Jan L. Chaloupka

High-order harmonic generation with an annular laser beam.

High-order harmonics have been generated by the use of an annular laser beam. The nonlinearity of harmonic production and the shorter wavelengths involved cause the harmonics to emerge strongly peaked on the laser axis. Thus the harmonics emerge from the focus inside the missing portion of the laser beam. This permits the laser to be blocked by an aperture that passes the harmonics.

Dynamics of Strong-Field Double Ionization in Two-Color Counterrotating Fields.

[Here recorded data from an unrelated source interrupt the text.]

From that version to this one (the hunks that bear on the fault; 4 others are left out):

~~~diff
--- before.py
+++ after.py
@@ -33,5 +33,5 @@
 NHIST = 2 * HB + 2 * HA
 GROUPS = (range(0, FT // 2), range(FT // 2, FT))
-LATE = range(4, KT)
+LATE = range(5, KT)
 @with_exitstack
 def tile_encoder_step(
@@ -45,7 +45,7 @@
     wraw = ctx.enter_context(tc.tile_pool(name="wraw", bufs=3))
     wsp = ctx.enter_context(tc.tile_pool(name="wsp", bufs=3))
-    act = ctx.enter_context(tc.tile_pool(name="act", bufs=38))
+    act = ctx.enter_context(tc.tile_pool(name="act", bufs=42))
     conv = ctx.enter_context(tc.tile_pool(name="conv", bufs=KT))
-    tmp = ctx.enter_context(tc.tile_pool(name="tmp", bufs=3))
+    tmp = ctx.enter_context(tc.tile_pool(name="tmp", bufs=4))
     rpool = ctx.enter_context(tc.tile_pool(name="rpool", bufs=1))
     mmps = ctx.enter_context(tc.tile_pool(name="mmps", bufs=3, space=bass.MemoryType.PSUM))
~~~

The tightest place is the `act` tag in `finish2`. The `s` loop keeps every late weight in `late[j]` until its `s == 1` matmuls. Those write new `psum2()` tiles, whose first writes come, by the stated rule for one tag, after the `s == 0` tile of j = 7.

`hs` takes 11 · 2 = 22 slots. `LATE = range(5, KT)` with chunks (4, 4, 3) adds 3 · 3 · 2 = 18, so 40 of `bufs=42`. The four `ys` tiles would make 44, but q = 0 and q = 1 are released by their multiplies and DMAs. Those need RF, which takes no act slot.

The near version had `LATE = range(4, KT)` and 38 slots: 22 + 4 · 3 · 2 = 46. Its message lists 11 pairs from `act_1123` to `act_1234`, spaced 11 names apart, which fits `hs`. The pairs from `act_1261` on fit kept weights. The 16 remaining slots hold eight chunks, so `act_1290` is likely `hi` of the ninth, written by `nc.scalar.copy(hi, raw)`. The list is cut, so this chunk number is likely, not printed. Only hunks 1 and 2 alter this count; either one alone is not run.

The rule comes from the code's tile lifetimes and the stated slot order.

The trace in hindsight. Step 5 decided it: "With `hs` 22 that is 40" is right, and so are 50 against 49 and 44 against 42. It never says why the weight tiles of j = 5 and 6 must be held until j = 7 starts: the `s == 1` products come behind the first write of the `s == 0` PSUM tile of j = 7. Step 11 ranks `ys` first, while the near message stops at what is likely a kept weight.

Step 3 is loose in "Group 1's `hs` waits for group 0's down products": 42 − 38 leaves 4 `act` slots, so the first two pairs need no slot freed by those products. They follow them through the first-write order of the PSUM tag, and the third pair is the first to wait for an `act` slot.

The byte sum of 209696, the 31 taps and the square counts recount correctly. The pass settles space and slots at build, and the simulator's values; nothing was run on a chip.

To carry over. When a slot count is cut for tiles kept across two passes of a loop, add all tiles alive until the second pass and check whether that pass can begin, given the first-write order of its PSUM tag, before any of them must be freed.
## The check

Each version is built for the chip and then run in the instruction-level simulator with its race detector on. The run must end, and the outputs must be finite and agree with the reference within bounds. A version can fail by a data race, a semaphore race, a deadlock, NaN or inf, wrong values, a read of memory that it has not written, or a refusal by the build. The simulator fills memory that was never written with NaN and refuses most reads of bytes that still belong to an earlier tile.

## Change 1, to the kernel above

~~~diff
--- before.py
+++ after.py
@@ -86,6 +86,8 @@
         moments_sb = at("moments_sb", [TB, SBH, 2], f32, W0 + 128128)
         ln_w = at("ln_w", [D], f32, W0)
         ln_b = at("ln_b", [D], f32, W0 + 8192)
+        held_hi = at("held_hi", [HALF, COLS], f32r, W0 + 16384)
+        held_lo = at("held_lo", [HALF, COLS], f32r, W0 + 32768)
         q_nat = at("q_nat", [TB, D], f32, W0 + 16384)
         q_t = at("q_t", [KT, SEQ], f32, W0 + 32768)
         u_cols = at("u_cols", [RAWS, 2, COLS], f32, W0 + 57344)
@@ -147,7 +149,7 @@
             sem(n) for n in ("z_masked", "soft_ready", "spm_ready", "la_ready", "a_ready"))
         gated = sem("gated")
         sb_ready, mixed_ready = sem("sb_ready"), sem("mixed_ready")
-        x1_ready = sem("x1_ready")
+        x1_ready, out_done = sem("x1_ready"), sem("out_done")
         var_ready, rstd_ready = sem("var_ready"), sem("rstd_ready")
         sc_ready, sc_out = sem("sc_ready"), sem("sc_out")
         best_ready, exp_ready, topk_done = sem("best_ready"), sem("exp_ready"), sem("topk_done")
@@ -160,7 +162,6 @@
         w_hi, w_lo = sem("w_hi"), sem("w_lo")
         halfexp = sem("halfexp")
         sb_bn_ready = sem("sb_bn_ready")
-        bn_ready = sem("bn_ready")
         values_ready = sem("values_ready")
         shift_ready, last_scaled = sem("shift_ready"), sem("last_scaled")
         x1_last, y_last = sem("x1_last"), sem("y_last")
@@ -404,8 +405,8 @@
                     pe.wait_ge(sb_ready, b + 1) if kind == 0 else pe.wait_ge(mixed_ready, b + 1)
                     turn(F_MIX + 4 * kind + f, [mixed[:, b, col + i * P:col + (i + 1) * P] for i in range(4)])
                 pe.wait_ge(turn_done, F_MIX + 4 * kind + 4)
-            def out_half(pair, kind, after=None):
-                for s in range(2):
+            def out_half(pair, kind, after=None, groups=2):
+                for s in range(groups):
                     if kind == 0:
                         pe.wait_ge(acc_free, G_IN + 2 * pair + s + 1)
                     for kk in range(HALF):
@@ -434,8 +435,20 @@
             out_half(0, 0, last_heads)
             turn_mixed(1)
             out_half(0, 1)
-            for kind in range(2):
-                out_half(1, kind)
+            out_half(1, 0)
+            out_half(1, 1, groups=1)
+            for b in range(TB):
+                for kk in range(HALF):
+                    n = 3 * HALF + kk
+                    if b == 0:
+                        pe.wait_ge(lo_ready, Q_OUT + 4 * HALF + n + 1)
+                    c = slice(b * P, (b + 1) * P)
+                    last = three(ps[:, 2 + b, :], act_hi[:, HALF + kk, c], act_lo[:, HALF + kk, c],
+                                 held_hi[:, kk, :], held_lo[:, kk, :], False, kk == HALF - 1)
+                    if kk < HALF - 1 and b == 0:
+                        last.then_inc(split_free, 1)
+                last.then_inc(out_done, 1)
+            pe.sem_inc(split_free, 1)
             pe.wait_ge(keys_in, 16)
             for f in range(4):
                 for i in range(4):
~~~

The double ionization of helium in bichromatic, circularly polarized intense laser fields is analyzed with a classical ensemble approach. It is found that counterrotating fields produce significant nonsequential double-ion yield and drive novel ionization dynamics. It is shown that distinct pathways to ionization can be modified by altering the relative intensities of the two colors, allowing for unique control of strong-field processes. Electrons are observed to return to the ion at different angles from the angle of ionization, opening new possibilities for probing electronic and molecular structure on the ultrafast time scale.

Single-beam, ponderomotive-optical trap for free electrons and neutral atoms

A ponderomotive-optical trap for energetic free electrons has been generated with a single, high-peak-power laser beam. The focal region consists of an intensity minimum at the center of the focus, with increasing intensities in all directions. The focus can be generated with a two-zone binary phase plate, or with a novel, coaxially segmented wave plate. This scheme can also be used to trap neutral atoms.

Measuring the topological charge of ultrabroadband, optical-vortex beams with a triangular aperture

A simple technique for determining the topological charge of supercontinuum optical vortices is presented. The spatial dispersion inherent to generating broadband vortices with a single forked grating is compensated with a double-pass arrangement from a single spatial light modulator. The vortex charge is determined by inspecting the diffraction pattern through a triangular aperture. It is shown that the topological charge is constant, and can be consistently measured, across a wide range of colors.

Experimental realization of the devil’s vortex Fresnel lens with a programmable spatial light modulator

We present a unique method for experimentally generating multiple vortices by way of a devils vortex lens combined with a Fresnel lens using a spatial light modulator. These lenses have the multifocal properties of fractal zone plates combined with the orbital angular momentum of a spiral phase plate and can be tailored to fit within a small space on an optical bench. Results are presented alongside numerical simulations, demonstrating the robust nature of both the experimental method and the predictive power of the Huygens-Fresnel wavelet theory.

Characterization of a tunable, single-beam ponderomotive-optical trap

The generation and numerical and optical characterization of a single-beam, ponderomotive-optical trap are discussed. A novel segmented wave-plate technique is described, and experimental results of the trap formation are presented. Several methods to tune the traps are discussed, including techniques to realize a bright trap for dark-seeking electrons. The effects of non-Gaussian incident beams and beams with phase aberrations on trap formation are also described.

Strong-field double ionization of rare gases

We have studied the double ionization of helium and other rare gases using an electron-ion coincidence technique. With this scheme, the electron energy spectrum correlated to the creation of a doubly charged ion may be compiled. In all cases, the observed double ionization electron distributions are similar and enhanced at high energies, while the single ionization spectra exhibit distinct differences.

Color schlieren imaging with a two-path, double knife edge system

The traditional arrangement for visualizing optical phenomena with the schlieren technique is modified to include a Mach-Zehnder geometry. This allows for the implementation of two independent knife edges along two different beam paths, resulting in an enhanced combined image that is uniquely adjustable. Post-processed combined images are also generated by spatially separating the paths from each arm and then colorizing and combining the images into a single composite. In this way, bidirectional, color schlieren images have been produced using both white-light and monochromatic sources.

Ionization Dynamics in Intense Two-Color Circularly Polarized Laser Fields

Ionization in intense two-color circularly polarized laser pulses is explored numerically and experimentally. Double ionization is enhanced with counterrotating fields, and diverse dynamics are uncovered that are impossible with linear polarization.

Color Schlieren Imaging with Monochromatic Sources

Color, direction-indicating schlieren images are generated with a two-path system using monochromatic light. Two simultaneous views of physical processes are captured that can be combined into a single, synthesized color composite.